Chapter II, Verse 5
Sri Nerode’s Translation:
Better it would be to live on beggar’s bread than to slay these high-souled masters! Slaying these, even in this world, all my enjoyment of wealth and desires will be sprinkled with blood. (In spiritual pursuit many noble desires are slain, indeed, for the sake of more noble ones.)
The worldly devotee Arjuna argues that begging is more desirable than slaying his habits and sensual experiences. From an ignorant perspective, any desire can be defined as noble or good. Beggars focused on picking trash overlook the wealth that could be had with a little effort.
The devotee Arjuna continues his arguments against enlightenment from the limited worldly perspective of his blind intellect. Because he is attached to his senses, he is unable to imagine a desirable human existence where he controls the senses and uses the senses to express the highest Truth in material terms. Killing both the good and the bad aspects of the senses appears evil because the devotee incorrectly believes sensual attachments are the only form of human experiences.

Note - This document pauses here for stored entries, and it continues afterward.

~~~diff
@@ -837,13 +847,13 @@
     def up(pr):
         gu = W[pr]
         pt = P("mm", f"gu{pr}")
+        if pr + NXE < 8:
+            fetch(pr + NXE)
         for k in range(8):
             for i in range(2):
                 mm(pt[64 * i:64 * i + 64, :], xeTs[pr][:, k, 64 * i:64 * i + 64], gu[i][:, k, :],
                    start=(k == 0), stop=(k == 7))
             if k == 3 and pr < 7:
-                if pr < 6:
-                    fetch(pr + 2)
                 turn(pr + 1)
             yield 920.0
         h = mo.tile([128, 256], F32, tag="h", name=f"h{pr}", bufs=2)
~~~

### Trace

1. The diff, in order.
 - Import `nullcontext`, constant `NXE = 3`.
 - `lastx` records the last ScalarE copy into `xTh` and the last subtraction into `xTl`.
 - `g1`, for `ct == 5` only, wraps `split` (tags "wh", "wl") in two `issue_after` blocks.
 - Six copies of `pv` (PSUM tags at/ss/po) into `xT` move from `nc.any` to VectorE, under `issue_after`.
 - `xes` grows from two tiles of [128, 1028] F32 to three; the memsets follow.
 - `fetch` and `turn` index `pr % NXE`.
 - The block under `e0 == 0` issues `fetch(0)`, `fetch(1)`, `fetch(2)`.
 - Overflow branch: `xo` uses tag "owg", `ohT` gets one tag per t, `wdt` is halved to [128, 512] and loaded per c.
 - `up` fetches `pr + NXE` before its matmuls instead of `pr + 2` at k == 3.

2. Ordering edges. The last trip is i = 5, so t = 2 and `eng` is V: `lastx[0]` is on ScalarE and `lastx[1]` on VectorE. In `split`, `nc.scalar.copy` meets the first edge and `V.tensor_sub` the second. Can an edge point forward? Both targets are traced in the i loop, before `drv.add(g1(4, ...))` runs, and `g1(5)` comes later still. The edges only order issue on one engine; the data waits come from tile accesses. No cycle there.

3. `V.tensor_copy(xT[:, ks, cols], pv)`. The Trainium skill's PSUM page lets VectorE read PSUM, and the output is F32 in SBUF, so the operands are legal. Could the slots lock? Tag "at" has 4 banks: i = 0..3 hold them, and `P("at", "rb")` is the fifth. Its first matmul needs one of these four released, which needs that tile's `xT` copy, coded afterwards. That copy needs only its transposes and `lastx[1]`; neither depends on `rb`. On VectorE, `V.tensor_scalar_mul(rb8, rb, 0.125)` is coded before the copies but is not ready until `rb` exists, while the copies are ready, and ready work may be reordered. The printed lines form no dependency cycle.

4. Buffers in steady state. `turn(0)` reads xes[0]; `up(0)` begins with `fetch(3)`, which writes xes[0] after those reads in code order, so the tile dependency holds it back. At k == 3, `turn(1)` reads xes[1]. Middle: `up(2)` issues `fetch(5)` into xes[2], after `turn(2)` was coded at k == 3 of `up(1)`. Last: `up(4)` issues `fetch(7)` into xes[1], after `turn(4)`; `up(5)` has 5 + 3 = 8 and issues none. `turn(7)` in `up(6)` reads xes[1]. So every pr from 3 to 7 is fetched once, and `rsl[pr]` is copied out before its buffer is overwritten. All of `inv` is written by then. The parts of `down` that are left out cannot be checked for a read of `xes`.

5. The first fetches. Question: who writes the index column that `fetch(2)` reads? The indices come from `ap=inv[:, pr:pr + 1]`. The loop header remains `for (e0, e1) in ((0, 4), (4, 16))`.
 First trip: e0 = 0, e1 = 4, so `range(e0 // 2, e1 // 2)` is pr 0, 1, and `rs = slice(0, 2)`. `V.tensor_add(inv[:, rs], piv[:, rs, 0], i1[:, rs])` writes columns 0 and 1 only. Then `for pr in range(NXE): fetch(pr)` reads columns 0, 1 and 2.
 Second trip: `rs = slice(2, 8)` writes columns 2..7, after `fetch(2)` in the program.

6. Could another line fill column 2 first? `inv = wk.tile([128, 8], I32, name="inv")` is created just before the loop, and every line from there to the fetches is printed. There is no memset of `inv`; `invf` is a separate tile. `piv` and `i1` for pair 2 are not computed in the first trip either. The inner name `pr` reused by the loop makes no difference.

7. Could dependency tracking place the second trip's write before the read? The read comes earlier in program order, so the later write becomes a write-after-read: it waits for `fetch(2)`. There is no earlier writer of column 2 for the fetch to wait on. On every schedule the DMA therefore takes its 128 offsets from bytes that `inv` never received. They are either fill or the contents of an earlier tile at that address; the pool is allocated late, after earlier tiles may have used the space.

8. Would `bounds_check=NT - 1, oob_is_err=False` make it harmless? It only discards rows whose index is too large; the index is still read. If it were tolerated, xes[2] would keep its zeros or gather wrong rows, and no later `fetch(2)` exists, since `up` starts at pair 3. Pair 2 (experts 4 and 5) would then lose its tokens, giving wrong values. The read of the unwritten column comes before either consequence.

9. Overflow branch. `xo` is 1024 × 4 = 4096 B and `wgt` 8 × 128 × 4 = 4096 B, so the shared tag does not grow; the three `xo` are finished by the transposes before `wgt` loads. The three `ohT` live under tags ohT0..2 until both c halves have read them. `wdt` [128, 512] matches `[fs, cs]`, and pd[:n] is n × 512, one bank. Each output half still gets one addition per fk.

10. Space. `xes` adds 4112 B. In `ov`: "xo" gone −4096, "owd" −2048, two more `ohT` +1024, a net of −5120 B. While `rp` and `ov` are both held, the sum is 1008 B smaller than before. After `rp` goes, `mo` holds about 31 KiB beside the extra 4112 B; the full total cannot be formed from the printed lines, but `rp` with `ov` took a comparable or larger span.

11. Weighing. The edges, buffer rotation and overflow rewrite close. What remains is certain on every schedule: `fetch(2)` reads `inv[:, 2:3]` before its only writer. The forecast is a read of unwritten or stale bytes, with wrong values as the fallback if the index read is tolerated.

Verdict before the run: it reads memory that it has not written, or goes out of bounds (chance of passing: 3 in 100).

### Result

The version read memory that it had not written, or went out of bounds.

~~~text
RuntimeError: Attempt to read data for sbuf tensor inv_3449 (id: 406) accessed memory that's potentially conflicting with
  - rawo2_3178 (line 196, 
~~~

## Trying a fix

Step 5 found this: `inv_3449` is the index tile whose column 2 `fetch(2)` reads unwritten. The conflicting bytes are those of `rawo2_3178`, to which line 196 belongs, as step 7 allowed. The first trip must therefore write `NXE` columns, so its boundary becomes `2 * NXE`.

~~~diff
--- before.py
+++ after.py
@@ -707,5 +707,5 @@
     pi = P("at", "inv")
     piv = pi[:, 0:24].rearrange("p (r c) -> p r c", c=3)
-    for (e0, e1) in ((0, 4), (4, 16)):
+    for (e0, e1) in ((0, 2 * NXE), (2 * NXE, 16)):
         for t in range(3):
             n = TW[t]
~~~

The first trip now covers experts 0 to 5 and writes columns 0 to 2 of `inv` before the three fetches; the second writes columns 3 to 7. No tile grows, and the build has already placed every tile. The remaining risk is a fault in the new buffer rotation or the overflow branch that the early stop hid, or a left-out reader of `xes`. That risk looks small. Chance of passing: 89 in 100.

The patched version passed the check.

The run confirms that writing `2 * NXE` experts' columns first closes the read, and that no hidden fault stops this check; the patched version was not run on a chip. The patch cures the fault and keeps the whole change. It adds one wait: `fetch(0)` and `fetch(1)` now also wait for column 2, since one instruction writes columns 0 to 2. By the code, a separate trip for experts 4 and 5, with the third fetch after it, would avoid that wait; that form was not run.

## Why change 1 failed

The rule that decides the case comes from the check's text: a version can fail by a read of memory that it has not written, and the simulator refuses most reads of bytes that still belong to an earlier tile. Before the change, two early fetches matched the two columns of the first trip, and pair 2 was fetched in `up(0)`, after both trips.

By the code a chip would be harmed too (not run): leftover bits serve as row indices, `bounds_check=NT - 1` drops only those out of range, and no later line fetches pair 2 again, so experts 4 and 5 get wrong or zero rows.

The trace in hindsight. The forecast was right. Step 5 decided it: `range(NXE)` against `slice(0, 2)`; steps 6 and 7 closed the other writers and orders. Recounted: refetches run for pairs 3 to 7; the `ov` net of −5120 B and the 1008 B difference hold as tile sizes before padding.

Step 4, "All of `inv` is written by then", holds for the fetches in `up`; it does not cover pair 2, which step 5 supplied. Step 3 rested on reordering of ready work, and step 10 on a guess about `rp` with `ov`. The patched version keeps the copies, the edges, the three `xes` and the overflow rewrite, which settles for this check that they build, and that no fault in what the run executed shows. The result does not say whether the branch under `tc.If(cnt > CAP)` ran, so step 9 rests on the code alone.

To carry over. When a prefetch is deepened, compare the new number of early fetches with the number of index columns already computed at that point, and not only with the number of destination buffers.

Religions establish communities and build empires by declaring the “right” and “wrong” actions of a “moral” and “righteous” human. The new student on a systematic spiritual path easily understands the need to avoid harmful actions and thoughts. When the aspirant realizes that that helpful actions are also limiting, s/he thinks “This is too much. It cannot be right.”
However, when the devotee gets beyond these first two steps in Patanjali’s eight steps, then the unity of good and evil becomes more apparent. Just like a coin has two sides, every activity has a positive and a negative impact. Wisdom is knowing when and how to apply any action for the best outcome. Patanjali’s eight steps include: 1) Yama (morals), 2) Niyama (prescripts), 3) Asana (postures and movement), 4) Pranayama (energy mastery), 5) Pratyahara (sense self-control), 6) Dharana (techniques of concentration), 7) Dhyana (attainment of one-pointed concentration) and 8) Samadhi (non-attachment or meditation).
What Arjuna fails to consider at this moment is the potential in transmuting the senses. When the positive and negative aspects of the senses are transformed into a harmonious state, the power and experience behind each sense is increased infinitely. The blood-stain Arjuna fears is actually the empty shell of delusion being cast off.
Like the previous verse, this one is concerned with attachment to the past. Faced with change he has labeled as unpleasant, Arjuna argues against progress.
Easter Eggs (hidden references to deeper meanings) in the original version of this this verse include:
Gurun – The use of “gurun” in the Sanskrit text indicates that the devotee has learned “helpful” lessons from these elders and sense experiences. Helpful means that the devotee successfully progressed in some manner without injury versus harmful lessons that caused some form of self-destruction in pursuit of progress.
Verses 5, 6, 7, and 8 switch meter in the Sanskrit poem. Each line contains eleven syllables verses the usual eight. Significant when using the Gita as a Sanskrit primer but also notable superficially for slowing the pace of the thoughts expressed – highlighting the importance of these lines.